И вот, когда средства нашей массовой информации обратились к «закрытым» темам, на одной из первых лекций, посвященной П. Лещенко, я узнал, что НКВД в качестве поощрения награждал своих сотрудников этими «запрещенными» пластинками. Это были, в некотором роде, привилегии этой касты.
Как и в настоящее время, мои сверстники делились на несколько групп – много читающих, мало читающих и ничего не читающих. Чтение, правда, носило достаточно однобокий характер; читали не Бабаевского, Ажаева, Коптяеву и других много издаваемых писателей, а в основном совсем не издаваемую литературу – Луи Жаколио, Густава Эмара, Луи Буссенара, Александра Дюма, «Трильби» Дюморье, «Рокамболя» Понсон дю Террайля и прочее. Пути доставания этой литературы были неисповедимы. Это и оставшиеся с довоенной поры книги, это и книги, найденные на помойках, у приемщиков макулатуры. Большей частью книги читались на уроках. Борьба учителей с чтением была бесперспективной. На уроках читали, конечно, не все, но многие. Естественно, что в круг чтения включались не только приключенческие книги.

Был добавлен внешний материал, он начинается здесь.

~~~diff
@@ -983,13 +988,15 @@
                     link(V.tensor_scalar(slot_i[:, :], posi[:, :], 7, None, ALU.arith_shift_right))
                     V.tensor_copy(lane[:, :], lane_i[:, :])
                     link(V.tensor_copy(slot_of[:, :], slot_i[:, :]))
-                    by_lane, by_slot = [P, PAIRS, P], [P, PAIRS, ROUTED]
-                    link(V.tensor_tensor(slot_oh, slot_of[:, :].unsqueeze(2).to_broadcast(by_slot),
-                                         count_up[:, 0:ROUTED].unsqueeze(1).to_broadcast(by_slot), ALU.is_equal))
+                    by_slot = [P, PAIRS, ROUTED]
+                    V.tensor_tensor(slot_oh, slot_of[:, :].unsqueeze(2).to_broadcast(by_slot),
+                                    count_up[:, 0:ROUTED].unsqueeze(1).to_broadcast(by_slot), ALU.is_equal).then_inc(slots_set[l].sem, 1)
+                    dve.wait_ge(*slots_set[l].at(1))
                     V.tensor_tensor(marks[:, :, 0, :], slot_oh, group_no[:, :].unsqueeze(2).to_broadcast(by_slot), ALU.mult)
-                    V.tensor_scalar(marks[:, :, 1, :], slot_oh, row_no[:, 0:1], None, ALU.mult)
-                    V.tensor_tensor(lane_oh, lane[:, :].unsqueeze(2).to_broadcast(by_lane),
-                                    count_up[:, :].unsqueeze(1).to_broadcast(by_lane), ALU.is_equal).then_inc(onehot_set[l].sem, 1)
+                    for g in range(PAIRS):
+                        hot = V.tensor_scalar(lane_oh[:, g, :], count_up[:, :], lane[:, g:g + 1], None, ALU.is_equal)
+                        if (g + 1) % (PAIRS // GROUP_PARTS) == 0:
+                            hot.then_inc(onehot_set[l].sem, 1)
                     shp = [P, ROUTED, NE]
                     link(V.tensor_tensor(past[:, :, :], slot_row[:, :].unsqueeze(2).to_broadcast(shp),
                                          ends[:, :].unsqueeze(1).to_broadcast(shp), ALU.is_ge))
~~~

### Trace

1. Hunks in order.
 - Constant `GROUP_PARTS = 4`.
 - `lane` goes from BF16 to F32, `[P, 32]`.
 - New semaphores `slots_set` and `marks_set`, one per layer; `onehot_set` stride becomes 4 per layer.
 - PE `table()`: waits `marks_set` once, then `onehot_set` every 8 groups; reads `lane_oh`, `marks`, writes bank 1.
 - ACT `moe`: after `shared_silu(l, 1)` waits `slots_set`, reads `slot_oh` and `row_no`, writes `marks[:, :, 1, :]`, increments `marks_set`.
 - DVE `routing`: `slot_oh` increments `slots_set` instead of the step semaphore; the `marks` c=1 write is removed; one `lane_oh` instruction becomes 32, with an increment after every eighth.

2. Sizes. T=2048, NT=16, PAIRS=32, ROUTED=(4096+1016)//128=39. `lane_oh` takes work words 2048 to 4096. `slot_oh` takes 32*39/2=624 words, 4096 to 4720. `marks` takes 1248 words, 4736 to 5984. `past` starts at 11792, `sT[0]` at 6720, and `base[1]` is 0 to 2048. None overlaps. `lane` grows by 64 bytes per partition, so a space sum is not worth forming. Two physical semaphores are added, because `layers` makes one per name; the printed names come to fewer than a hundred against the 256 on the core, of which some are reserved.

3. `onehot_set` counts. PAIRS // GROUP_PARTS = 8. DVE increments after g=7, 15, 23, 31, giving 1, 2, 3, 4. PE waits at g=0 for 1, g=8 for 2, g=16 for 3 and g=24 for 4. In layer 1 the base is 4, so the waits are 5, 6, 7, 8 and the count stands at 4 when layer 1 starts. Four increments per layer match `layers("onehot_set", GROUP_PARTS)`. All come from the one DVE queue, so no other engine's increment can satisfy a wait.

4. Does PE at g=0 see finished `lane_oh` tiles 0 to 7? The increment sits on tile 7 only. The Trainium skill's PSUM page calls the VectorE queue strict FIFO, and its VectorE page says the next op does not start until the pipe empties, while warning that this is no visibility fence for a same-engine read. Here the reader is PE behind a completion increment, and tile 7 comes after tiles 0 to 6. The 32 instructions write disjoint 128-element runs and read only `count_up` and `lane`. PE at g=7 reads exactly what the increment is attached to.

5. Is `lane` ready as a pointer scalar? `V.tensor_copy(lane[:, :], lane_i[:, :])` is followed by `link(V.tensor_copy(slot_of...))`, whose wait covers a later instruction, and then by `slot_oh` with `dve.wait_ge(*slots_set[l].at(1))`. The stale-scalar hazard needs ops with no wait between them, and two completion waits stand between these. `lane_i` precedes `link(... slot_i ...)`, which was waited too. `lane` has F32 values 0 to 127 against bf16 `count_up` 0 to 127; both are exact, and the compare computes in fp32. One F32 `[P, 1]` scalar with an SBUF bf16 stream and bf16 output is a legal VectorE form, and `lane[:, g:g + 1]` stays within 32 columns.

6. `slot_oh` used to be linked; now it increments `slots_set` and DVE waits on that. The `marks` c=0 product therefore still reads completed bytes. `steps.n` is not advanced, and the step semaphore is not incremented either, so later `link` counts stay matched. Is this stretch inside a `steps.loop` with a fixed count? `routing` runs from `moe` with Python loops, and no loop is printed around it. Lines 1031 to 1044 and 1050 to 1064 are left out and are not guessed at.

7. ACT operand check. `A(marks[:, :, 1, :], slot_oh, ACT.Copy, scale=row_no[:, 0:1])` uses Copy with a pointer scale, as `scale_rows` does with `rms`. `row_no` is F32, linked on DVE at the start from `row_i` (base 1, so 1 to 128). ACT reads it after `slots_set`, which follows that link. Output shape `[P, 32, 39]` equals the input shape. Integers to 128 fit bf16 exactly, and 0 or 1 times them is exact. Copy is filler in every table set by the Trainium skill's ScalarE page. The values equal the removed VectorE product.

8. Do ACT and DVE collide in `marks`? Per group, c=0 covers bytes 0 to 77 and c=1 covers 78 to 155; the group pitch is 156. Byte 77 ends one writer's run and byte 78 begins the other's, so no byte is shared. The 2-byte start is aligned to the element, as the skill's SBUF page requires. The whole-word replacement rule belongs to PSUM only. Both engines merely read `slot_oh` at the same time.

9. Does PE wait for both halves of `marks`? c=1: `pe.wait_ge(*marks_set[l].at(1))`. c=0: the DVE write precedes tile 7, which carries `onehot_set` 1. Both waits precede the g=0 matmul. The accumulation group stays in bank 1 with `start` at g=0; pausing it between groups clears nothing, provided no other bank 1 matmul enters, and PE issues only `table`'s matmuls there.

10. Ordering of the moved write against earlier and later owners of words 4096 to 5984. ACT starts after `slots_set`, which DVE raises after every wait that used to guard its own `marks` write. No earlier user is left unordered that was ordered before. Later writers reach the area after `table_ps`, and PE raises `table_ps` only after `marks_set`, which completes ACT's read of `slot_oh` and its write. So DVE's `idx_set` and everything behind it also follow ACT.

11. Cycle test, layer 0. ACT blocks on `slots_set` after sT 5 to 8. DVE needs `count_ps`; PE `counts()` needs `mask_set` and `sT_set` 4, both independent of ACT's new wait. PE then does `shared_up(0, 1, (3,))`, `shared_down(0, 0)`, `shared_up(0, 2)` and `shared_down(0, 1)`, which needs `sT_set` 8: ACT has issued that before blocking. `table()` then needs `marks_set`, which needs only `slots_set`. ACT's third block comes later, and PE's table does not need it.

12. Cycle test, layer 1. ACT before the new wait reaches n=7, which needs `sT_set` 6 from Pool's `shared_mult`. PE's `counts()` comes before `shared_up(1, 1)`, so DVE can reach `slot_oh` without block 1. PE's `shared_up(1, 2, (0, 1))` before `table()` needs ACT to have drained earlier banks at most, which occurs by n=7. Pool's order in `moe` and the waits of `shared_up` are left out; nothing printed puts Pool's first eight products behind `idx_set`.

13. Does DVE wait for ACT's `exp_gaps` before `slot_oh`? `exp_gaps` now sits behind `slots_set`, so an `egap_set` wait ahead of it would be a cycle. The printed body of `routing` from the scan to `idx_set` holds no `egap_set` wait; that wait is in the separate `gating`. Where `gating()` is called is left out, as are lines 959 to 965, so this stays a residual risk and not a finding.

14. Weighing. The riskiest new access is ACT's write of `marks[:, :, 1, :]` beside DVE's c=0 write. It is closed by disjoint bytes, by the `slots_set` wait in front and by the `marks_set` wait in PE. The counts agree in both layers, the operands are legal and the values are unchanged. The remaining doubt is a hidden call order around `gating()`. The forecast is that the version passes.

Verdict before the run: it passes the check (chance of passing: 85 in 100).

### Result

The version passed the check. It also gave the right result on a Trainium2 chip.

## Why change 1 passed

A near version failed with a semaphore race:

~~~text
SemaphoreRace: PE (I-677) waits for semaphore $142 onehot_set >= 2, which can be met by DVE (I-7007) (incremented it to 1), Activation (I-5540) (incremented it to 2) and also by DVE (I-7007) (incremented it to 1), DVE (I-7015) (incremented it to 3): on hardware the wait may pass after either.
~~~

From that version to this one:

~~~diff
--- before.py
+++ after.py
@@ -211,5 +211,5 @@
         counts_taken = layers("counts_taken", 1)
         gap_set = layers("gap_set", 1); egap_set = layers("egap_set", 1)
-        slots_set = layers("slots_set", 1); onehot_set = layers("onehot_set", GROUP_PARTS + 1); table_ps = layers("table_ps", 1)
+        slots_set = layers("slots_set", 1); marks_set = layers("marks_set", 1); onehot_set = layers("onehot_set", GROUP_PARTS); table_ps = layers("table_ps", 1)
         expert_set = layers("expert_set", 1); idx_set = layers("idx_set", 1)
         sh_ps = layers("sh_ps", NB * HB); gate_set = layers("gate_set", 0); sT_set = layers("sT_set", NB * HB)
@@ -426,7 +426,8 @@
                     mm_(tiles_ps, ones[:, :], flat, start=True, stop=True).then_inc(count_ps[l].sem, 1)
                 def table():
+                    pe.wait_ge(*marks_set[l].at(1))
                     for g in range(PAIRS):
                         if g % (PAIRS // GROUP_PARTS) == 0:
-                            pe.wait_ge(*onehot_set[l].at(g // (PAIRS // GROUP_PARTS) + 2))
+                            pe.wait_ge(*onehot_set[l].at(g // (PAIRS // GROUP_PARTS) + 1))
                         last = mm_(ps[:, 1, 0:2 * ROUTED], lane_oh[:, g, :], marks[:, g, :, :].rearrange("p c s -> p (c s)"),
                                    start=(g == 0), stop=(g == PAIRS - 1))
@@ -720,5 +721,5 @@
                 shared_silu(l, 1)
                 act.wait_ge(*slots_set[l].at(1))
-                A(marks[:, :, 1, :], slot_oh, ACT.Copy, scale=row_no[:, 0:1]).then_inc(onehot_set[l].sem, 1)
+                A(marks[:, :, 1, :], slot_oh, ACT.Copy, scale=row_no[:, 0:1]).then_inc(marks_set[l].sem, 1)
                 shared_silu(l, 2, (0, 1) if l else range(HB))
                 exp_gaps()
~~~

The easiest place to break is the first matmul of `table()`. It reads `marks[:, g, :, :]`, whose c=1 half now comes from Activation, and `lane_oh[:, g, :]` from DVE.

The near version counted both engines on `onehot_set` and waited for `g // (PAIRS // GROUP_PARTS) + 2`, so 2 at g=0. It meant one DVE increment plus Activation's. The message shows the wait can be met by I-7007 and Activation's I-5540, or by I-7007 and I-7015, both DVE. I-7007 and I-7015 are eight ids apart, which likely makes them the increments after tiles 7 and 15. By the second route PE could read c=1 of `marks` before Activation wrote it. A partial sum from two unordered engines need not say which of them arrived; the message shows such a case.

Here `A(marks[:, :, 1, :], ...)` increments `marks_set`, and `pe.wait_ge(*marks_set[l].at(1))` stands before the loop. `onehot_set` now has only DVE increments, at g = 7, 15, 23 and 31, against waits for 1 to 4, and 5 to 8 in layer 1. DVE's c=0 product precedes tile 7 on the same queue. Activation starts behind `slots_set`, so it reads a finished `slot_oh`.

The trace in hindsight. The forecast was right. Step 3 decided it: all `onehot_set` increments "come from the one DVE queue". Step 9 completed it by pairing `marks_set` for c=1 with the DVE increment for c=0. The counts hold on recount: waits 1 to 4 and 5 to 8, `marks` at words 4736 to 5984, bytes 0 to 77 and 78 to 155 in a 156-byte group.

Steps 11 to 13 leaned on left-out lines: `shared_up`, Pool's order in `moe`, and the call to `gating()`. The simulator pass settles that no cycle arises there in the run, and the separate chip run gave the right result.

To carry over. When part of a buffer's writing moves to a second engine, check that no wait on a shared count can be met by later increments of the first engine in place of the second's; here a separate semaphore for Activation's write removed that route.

Так на одном из уроков литературы преподавательница, поймала ученика, читающего Ивана Бунина. Это был 1951 год. Разразился страшный скандал, были вызваны родители, на родительском собрании всем родителям были сделаны внушения, чтобы они следили за чтением своих детей. Слава богу, на этом дело было замято, и никаких санкций не последовало.
И вот однажды в 1953 г я прочитал в газетах коротенькую заметку, что в Париже умер русский писатель Иван Бунин. Удивившись, что об этом сообщила наша пресса, я спросил учительницу литературы, наступит ли такое время, когда Бунин будет издан у нас.
– Никогда! – воскликнула она. – Этого мелкого буржуазно-помещичьего писателя у нас не издадут.
Прошло около года и был издан маленький сборник его рассказов. Это открыло дорогу возвращению его к нам.
Первое знакомство с обэриутами
Жизнь сложилась так, что в 1946 г. я вместе со своей мамой жил на метеостанции. Жили мы там анахоретами, кроме нас двоих никого не было. Лишь на расстоянии одного километра в одну сторону располагались моряки, на том же расстоянии в другую сторону – пограничники и небольшая деревня. Мне было тогда 8 лет. Читать я любил, но было у меня всего лишь две книги – дореволюционная хрестоматия с отрывками из произведений русской классики и довоенная книга с детскими стихами А. Введенского. Помню вечерами, поев картошки, поджаренной на «сковородном жиру» (масла у нас не было), мы читали вслух «Старосветских помещиков», либо мама вспоминала жизнь в дореволюционные годы.